Sabia ser inútil, pois já tinha tentado um milhão de vezes escorregar a mão pelo nó apertado das cordas até se soltar, mas naquela situação extrema, não tinha alternativa, tinha que continuar tentando. Forçou o braço para baixo o máximo que suas mirradas forças suportavam e, quando já estava quase se obrando toda, a corda cedeu e a mão escorregou livre, pesada, azulada, insensível, dormente e solta. Mas aquele milagre já era de se esperar: uma corda por mais grossa que fosse, sempre acaba cedendo, além do que os bracinhos da sequestrada afinavam dia a dia e já estavam quase transparentes.

Depois de respirar fundo, não tão fundo, porque o cheirinho do quarto não era dos mais agradáveis, e de desamarrar a outra mão, com muito sacrifício, a primeira mão solta insensível e desobediente, a pobre da sofredora tentou levantar-se da cama. Não deu nem um passo. Tão fraca estava e tanta fome passara esses dias que, assim que se pôs em pé, deu uma piloura e se arriou no chão, tal qual uma sapota madura, inconsciente.


Enquanto isso, na sala ao lado, Lucrécia e Alcione corriam, ele atrás dela, em volta de uma mesa gasta, encardida e de pernas bambas, que servia de móvel principal do casebre clandestino.

– Eu te pego, desgraçada! Te arranco os olhos, a língua, te esfolo e depois te mato.

– Ui! Hahahaha! Cada dia fico mais apaixonada! – Escapou das garras do amante por um triz. – Ui! Ai! Essa foi por pouco.

Cansado daquela brincadeira idiota, sentindo-se o mais infeliz dos homens por ter se metido com aquela jararaca, Alcione parou um instante para tomar fôlego e, quase chorando, suplicou:

– Diz que é mentira! Diz que tu não desgraçou nossa vida, cão dos infernos! Diz que não fez essa merda e jogou para sempre a gente na cadeia.
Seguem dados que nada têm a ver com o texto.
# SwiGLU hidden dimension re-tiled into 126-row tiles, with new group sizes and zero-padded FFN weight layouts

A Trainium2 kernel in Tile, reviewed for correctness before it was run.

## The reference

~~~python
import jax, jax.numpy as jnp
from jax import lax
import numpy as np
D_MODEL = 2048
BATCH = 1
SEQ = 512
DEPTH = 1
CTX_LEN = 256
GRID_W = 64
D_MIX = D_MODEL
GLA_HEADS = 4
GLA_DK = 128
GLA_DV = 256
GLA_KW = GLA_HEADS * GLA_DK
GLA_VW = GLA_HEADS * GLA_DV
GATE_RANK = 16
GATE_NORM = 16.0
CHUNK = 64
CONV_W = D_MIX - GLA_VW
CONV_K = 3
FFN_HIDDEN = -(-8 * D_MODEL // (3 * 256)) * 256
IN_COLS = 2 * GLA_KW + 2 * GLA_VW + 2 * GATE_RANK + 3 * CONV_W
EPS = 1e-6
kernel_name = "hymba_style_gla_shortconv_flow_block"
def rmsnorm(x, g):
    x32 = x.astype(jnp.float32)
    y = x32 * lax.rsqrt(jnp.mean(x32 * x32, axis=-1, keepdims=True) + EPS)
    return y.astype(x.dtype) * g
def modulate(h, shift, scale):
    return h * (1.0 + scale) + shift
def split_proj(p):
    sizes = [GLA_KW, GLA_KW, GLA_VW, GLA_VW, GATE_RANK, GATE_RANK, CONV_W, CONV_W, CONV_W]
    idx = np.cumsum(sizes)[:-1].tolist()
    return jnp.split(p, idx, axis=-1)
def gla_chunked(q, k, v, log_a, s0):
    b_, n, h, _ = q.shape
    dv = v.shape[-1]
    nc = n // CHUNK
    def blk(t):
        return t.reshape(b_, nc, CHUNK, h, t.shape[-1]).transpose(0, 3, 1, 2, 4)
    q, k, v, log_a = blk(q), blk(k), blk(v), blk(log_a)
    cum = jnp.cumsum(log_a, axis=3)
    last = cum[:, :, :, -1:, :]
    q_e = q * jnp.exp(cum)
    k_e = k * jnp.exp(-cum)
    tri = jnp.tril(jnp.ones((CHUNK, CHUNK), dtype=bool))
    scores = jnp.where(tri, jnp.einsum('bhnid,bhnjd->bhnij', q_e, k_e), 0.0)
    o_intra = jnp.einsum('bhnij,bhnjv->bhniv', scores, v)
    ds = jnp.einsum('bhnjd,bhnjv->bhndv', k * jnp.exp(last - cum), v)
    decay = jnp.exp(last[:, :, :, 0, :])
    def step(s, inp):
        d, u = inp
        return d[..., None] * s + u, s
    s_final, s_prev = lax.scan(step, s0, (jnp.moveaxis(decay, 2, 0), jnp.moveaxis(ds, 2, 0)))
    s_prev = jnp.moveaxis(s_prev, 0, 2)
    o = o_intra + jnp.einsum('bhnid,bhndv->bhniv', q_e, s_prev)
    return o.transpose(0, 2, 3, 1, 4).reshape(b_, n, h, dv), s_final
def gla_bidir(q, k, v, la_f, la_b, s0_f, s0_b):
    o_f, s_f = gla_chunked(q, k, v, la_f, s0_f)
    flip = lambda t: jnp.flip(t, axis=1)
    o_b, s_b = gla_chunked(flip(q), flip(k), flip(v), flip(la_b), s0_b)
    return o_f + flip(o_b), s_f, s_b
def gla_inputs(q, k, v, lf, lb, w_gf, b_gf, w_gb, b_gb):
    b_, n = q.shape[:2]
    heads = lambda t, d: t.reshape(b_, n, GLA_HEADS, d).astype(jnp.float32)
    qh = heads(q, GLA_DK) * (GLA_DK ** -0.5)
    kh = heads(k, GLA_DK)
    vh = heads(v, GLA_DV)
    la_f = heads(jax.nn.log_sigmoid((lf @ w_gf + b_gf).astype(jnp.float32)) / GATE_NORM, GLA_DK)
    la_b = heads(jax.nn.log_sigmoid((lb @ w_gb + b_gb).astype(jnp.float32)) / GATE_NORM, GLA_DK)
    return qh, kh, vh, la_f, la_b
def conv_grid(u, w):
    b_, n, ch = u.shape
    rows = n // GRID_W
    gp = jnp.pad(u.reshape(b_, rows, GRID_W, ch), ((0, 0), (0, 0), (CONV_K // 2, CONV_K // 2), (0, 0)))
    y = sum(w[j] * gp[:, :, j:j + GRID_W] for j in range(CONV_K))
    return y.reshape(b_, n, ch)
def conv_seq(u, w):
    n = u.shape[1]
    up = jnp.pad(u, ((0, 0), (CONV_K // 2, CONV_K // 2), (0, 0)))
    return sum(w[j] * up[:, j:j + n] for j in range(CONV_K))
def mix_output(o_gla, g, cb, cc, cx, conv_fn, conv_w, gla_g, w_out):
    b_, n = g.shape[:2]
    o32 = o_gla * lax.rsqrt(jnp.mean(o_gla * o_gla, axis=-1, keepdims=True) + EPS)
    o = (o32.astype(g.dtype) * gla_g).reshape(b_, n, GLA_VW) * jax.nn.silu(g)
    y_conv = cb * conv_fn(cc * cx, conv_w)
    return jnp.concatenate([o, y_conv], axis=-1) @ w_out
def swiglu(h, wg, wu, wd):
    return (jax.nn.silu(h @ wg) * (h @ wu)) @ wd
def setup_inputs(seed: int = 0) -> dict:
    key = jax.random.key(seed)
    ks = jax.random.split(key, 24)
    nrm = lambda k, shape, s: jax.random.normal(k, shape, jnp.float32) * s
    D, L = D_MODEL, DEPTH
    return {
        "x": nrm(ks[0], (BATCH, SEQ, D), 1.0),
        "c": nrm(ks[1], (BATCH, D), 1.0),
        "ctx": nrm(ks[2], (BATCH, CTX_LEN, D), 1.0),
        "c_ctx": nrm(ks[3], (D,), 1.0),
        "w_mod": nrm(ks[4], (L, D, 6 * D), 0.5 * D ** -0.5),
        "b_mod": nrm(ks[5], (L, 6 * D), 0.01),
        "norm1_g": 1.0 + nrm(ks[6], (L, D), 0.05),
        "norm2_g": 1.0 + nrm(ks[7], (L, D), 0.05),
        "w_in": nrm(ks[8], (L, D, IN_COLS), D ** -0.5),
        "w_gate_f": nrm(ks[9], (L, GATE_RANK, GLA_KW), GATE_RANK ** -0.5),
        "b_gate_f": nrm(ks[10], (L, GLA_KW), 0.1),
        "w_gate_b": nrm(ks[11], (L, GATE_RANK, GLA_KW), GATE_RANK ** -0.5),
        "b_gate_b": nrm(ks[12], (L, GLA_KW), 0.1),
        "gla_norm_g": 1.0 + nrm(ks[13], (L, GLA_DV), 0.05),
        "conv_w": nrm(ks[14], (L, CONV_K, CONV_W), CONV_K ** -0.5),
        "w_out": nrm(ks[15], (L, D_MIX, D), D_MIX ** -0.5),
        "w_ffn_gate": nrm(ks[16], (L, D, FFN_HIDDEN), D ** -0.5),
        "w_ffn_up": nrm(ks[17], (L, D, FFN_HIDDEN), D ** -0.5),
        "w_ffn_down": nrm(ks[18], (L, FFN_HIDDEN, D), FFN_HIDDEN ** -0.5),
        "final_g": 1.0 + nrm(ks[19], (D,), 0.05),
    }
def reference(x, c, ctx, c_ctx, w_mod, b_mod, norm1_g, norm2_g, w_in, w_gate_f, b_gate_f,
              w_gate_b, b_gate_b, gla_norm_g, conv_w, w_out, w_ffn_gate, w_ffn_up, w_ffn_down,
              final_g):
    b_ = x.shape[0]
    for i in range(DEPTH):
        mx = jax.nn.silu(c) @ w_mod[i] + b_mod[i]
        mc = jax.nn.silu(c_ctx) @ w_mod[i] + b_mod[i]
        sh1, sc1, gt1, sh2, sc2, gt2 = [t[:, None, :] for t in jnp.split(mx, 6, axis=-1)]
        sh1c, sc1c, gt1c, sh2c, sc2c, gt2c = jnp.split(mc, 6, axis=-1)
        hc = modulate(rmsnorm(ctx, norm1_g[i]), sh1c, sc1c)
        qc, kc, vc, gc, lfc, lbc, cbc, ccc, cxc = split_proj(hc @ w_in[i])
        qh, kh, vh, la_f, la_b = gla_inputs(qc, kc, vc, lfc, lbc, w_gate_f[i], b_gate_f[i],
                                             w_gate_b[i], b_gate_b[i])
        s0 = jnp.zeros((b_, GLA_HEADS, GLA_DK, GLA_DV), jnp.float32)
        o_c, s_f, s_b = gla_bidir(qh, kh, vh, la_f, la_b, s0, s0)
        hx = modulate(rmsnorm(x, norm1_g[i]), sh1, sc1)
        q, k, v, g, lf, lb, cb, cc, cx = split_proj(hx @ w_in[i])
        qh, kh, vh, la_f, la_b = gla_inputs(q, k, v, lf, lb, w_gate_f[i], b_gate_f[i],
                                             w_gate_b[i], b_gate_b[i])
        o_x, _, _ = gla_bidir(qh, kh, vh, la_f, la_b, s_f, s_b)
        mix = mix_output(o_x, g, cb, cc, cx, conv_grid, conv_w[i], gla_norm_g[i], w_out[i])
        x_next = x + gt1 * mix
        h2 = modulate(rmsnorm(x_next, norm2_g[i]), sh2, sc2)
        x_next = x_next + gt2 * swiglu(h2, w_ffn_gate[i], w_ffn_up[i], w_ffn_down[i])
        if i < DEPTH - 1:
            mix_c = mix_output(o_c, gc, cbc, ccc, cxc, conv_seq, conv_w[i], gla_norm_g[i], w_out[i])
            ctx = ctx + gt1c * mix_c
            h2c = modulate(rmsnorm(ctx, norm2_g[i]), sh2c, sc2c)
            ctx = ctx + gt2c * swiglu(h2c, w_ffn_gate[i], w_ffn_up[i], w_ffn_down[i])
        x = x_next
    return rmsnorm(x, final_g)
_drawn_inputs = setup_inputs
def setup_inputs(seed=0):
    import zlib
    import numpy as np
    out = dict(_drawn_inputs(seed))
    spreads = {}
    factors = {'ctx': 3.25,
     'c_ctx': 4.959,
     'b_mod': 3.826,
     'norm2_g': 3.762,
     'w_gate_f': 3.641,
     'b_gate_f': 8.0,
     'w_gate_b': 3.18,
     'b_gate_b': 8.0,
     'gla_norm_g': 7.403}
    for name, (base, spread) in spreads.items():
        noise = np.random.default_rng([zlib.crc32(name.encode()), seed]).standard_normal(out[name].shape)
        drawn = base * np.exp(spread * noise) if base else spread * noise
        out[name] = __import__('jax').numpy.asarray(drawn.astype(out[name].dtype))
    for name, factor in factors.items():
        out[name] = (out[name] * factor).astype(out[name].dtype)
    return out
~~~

– Cadeia por quê, ora bolas? E por acaso é crime sequestrar e maltratar a própria irmã? E o direito de família? E os direitos humanos?

– Meu Deus do céu, me segura se não faço uma arte com essa infeliz!

– Escut'aqui, ô banana de pijama! Fiz sim! Pedi o resgaste, ora merda! Afinal de contas, estou fazendo despesas do meu próprio bolso! Vou bem sustentar agora aquela beleza e não ganhar nem unzinho por fora! Rarrái! Só o que me faltava!

– Sustentar o quê, infeliz? Que despesa? Se tu não tem nem pra ti, diabo, não tem nem o que um periquito roa! Gastou com o quê! Hoje já é o terceiro dia que sequestramos tua irmã e até agora não damos nem um copo d'água... – Deu-se conta da enormidade que acabara cometendo com a infeliz, e, ante aquela urgência, já totalmente esquecido da situação terrível em que a megera os havia metido, Alcione correu para a porta do quarto de sua musa.


No quarto, Ludmárcia não tardou a recuperar os sentidos, foi só um passamento. Mas a confusão de sua mente, essa demorou um pouco mais a se dissipar. Sem entender nada de sua periclitante situação, a pobre estranhou o que se passava, seu subconsciente recusando-se a aceitar a dura realidade.

– Meu Deus, que lugar é esse? Onde estou? – E as lembranças vieram de uma vez só, fazendo a pobre estremecer. E então reconheceu as vozes alteradas da irmã e de Alcione na sala ao lado. – Valei-me, Minha Nossa Senhora Desatadora dos Nós, tenho que fugir daqui. Se eles me pegam, estou... Hum, não é bom nem pensar.

A pobre tentou se levantar, mas as pernas não a obedeceram, tão fracas estavam. O jeito seria se arrastar até a janela.

As vozes aumentaram de intensidade. Ouviu passos em direção à porta.

– Meu Deus! Que desespero! – pensou a pobre se arrastando pelo chão rapidinho.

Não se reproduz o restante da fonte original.